Entering the dining room on the main floor, Sommer said rather hesitantly, “Madam?” He knew the countess hated being interrupted at table. “Forgive me, but Mr. Spencer is here to see Lady Dulcina. I’ve put him in the blue salon.”
Agina’s gaze flew to Trent’s face and their eyes locked.
“Ah,” she said, finally. “Dulcina’s long-lost fiancé has arrived.” She patted her lips with a serviette. “We have just begun our meal, Sommers. See that he is made comfortable, and tell him I will see him shortly.” Agina again locked eyes with her lady’s maid.
“Shall I have something sent into him, Madam? A cold collation?”
“I think not.” Agina replied, and coolly dismissed the butler.
Sommers was uncomfortable with the countess, as were the rest of Bonne Vista’s servants. He and the staff wished she and her abigail would leave and return to London. Meanwhile, they were worried sick about their young mistress.
Sommers tapped on the door of the blue salon and went inside. “Countess Eberley wished me to tell you she will see you after she finishes her noon meal. Can I get you anything else?”
Griff frowned.
The witch! She’s cooking something up, knowing I am here, and is keeping me waiting in order to concoct some new, vicious scheme.
“No, thank you, Sommers. I would like to see my fiancée.”
“I was told, Mr. Spencer, that you must speak with the countess first.” He bowed and left, closing the oak door behind him.

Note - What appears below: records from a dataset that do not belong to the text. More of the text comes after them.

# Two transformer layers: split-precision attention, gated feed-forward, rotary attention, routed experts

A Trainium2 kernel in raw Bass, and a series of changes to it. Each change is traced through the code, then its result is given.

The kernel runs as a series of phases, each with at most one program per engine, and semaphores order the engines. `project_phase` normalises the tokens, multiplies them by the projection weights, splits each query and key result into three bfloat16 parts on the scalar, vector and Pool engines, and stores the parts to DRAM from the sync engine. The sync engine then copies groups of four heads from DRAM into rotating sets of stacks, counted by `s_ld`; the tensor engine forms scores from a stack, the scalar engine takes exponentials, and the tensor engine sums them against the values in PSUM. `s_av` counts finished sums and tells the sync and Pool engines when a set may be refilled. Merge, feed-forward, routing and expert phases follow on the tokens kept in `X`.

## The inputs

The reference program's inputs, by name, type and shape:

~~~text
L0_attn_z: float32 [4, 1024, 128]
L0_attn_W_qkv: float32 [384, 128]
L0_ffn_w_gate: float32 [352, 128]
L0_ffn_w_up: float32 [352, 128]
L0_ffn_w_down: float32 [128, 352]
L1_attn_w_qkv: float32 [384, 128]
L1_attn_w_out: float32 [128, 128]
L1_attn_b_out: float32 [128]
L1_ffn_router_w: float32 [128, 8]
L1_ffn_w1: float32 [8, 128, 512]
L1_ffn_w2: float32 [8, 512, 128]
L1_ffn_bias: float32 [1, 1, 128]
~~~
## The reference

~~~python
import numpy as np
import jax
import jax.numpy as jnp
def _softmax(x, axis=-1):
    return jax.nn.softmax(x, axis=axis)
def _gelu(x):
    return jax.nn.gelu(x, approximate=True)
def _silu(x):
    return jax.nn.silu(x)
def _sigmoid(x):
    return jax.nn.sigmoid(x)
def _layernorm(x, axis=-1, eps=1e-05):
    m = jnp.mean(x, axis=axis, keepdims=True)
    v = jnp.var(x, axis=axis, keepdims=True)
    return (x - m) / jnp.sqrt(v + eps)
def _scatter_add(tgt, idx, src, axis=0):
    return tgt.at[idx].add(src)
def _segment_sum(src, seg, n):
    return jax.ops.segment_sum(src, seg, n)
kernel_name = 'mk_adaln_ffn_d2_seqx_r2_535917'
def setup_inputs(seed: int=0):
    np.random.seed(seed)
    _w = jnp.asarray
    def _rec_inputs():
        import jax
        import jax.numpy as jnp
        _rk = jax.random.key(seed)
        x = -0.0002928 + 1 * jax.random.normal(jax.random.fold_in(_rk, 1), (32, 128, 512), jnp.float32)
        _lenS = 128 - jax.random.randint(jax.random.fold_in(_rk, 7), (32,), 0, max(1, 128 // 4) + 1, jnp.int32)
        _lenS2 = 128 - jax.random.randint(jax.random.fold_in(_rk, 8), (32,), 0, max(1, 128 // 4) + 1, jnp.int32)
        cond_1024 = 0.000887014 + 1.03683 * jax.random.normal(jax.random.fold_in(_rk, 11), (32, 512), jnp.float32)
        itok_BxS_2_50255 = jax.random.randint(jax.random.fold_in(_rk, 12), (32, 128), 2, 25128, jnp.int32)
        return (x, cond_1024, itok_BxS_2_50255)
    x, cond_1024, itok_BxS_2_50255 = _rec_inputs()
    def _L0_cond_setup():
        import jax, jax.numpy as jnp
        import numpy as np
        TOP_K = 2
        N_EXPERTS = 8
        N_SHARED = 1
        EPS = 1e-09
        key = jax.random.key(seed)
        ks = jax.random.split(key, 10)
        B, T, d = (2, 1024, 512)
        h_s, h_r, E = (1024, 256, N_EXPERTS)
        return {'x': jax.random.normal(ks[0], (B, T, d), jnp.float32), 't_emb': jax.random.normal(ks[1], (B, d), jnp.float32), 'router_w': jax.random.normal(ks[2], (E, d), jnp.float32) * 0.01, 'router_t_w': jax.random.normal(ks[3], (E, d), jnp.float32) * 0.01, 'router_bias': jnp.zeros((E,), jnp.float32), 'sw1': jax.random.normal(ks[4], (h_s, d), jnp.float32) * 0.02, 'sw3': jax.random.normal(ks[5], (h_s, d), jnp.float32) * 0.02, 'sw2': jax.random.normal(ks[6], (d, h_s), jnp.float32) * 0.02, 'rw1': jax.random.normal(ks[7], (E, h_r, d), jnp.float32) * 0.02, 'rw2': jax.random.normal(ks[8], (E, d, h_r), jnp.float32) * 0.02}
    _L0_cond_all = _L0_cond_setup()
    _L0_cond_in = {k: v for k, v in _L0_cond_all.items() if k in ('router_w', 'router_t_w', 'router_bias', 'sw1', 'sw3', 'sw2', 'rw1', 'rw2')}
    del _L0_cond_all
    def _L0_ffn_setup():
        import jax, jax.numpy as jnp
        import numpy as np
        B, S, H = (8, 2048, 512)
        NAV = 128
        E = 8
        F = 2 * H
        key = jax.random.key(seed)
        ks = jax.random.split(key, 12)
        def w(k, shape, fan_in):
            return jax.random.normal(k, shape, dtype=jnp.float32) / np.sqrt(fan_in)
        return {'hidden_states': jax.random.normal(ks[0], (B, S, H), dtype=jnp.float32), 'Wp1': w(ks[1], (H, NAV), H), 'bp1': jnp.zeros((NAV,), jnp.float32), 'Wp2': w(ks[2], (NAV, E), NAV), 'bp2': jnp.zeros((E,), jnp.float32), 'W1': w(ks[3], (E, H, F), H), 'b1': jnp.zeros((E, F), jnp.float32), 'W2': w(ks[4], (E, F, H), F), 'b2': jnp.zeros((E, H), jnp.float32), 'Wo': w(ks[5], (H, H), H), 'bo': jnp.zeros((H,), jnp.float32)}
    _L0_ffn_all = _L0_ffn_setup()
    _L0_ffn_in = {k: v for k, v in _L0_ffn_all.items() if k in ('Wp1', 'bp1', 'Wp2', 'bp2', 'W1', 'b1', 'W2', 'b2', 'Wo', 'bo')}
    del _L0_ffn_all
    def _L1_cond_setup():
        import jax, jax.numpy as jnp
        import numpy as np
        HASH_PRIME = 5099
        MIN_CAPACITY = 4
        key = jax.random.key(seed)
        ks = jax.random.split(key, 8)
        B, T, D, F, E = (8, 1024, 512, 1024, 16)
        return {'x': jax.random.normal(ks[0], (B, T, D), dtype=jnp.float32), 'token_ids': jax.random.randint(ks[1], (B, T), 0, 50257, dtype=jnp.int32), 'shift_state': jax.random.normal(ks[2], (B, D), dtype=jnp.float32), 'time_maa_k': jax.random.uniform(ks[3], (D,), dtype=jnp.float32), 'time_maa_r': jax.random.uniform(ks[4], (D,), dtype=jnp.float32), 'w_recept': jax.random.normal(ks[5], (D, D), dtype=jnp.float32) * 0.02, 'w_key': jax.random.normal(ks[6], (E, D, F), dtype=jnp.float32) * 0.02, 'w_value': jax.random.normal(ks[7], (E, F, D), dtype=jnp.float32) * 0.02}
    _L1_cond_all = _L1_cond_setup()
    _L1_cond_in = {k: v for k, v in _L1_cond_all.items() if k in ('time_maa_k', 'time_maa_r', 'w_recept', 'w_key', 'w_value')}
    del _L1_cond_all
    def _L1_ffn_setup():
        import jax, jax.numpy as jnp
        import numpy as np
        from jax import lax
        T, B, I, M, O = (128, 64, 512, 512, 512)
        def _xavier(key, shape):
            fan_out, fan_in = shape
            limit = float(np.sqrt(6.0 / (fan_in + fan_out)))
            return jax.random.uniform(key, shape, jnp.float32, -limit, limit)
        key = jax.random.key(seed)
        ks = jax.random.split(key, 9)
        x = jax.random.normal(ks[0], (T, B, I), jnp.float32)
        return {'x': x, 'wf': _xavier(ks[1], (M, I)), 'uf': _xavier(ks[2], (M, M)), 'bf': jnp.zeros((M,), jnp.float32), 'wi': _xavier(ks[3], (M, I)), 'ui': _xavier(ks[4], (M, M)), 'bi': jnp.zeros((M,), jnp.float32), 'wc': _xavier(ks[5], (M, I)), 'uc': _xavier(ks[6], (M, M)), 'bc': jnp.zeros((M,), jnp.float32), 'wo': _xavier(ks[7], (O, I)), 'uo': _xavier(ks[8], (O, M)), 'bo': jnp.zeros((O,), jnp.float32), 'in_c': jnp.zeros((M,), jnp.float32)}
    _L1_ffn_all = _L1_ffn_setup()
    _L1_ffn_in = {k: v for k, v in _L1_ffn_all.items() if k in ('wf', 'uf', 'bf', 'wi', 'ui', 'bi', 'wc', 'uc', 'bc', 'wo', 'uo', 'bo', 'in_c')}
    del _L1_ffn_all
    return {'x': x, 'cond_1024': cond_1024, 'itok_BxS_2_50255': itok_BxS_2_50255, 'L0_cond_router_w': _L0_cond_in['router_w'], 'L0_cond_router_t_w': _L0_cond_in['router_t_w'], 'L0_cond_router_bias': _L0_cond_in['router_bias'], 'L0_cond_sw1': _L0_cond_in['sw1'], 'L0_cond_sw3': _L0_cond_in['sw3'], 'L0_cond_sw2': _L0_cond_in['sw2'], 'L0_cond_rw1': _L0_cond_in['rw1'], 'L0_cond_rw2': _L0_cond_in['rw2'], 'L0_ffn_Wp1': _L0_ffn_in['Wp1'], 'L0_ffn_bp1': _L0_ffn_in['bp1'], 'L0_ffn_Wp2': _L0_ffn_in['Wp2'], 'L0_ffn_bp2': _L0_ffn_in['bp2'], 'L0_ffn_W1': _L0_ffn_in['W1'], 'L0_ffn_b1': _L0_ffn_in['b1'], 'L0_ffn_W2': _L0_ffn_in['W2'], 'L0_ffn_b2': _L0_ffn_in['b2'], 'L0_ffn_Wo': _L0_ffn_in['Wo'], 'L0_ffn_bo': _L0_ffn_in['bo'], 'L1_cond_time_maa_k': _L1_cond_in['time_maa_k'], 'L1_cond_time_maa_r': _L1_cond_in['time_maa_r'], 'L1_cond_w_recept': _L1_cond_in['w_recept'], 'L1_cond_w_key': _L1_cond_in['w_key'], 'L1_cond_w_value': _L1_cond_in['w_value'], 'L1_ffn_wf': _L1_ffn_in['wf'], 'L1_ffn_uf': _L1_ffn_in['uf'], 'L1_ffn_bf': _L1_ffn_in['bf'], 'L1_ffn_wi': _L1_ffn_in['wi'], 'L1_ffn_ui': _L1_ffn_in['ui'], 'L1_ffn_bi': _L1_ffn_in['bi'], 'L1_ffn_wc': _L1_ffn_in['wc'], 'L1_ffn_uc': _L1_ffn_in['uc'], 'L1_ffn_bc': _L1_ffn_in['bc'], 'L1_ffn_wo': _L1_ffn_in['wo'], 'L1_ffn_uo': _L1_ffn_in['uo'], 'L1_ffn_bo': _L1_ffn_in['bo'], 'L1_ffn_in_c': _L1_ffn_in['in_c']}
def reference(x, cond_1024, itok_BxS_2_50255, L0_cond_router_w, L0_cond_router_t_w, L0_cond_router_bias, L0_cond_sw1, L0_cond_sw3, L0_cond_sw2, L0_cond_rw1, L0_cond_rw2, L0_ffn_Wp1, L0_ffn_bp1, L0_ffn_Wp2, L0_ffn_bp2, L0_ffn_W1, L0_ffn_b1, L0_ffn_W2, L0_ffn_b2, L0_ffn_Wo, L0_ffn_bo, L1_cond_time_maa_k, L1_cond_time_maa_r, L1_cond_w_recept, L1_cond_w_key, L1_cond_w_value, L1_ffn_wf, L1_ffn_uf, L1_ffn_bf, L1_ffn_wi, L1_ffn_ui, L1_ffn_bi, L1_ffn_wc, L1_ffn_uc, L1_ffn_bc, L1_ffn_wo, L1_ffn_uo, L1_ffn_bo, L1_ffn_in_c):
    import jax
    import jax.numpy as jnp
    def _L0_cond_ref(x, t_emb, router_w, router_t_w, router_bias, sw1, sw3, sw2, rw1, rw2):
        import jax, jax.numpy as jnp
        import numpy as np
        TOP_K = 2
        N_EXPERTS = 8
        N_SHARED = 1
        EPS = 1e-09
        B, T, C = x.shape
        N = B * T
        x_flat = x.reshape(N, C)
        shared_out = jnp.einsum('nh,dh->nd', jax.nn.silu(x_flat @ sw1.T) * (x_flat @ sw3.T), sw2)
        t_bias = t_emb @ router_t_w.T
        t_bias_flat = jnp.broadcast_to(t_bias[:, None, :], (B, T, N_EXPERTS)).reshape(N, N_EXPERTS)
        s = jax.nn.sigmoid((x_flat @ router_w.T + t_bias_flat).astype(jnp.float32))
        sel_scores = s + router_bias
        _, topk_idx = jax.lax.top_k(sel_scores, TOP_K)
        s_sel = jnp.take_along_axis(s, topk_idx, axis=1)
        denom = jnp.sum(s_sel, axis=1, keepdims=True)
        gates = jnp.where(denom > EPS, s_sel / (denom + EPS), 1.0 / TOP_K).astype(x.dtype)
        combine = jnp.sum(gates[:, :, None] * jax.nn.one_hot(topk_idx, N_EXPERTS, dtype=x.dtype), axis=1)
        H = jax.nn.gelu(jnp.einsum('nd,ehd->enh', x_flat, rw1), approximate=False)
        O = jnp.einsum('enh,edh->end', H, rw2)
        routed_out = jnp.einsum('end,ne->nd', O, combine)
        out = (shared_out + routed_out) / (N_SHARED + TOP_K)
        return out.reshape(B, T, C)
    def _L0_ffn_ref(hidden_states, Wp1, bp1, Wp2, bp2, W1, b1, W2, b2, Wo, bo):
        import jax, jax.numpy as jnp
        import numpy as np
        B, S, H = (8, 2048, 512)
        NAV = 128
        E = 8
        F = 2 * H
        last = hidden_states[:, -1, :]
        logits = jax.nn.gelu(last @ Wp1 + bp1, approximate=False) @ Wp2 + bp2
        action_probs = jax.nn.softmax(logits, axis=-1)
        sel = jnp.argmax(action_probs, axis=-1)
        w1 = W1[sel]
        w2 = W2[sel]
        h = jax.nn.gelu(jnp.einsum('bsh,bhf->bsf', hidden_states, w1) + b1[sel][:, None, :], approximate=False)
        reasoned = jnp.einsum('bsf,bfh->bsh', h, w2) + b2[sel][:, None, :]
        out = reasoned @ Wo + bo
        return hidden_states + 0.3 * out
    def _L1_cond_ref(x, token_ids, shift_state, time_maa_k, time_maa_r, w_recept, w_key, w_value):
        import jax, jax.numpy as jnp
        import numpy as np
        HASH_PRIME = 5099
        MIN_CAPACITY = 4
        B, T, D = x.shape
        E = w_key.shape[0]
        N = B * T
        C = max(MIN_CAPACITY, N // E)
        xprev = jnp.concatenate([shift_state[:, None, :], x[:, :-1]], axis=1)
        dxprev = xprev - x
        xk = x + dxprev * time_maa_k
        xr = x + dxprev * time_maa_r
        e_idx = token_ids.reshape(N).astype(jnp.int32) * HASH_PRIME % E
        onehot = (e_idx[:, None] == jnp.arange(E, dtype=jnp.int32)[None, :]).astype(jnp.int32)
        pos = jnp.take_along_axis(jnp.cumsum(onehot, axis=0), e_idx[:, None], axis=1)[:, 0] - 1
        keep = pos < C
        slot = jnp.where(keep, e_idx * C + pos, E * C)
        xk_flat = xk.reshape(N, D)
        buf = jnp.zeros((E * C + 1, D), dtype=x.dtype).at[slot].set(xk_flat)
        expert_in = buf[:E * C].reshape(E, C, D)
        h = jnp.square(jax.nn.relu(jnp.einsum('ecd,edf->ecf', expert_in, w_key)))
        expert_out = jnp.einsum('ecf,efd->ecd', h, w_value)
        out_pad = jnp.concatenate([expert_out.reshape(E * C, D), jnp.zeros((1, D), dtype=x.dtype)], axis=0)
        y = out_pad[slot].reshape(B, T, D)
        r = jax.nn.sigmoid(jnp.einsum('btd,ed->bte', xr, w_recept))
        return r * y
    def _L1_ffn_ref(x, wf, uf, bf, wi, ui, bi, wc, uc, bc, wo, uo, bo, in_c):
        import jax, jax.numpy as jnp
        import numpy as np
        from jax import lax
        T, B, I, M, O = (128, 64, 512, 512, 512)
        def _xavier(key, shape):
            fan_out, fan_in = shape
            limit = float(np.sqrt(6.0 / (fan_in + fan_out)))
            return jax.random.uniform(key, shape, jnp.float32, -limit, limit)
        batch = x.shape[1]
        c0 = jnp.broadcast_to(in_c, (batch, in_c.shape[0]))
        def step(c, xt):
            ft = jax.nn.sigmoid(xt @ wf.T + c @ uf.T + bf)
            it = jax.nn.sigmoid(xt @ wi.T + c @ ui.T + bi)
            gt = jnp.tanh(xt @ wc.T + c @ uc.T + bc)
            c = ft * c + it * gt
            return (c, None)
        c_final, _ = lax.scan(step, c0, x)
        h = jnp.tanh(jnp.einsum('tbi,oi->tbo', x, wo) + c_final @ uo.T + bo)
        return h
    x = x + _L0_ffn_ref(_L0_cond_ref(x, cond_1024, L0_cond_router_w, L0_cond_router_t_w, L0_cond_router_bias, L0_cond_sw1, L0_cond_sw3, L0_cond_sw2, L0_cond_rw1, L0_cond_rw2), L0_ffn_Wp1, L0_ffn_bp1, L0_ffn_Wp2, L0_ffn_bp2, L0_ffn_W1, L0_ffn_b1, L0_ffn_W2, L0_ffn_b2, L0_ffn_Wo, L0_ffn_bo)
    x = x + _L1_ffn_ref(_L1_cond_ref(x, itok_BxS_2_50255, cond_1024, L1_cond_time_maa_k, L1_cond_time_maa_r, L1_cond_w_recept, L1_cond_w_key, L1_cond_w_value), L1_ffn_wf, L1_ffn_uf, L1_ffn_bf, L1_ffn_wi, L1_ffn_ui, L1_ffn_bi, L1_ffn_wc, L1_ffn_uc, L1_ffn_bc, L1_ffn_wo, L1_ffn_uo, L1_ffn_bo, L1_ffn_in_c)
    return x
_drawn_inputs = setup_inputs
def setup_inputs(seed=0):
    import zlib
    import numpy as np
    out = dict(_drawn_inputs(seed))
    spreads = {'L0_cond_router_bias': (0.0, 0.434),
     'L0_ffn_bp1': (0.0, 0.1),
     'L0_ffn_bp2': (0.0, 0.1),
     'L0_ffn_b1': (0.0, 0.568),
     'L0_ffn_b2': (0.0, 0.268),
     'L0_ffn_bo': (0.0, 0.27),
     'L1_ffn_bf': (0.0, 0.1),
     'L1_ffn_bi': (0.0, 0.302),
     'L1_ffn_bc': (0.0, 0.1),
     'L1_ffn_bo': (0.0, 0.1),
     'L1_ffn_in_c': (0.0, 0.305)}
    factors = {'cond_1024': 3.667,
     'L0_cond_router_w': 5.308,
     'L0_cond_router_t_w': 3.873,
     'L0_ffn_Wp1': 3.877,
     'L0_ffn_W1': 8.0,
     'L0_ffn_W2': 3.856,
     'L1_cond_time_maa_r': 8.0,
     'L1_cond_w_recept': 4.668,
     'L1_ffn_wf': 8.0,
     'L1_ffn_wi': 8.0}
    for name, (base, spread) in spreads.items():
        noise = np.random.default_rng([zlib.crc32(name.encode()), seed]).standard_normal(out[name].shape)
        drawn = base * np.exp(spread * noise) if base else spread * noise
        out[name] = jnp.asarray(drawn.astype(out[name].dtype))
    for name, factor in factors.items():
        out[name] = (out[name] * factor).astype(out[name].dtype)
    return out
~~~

Griff took a long draught of the brandy. It warmed the blood, at least, although nasty forebodings streaming along his nerve endings hadn’t calmed him down one bit.
He was suddenly reminded of when he lay in bed in the hospital. There he had talked at length with the Nurse Potts, and Dr. Johnson. Several medical questions had bothered him and he was quite curious, so he asked. One was the use of aphrodisiac potions and their reaction on the human psyche—both male and female. When the question came up, Annie excused herself from the discussion, blushing the color of beets. Both men laughed. Afterward, Griff garnered the best information he could from the middle-aged physician, who bluntly asked with a disapproving scowl, if Griff was planning to use it on his bride.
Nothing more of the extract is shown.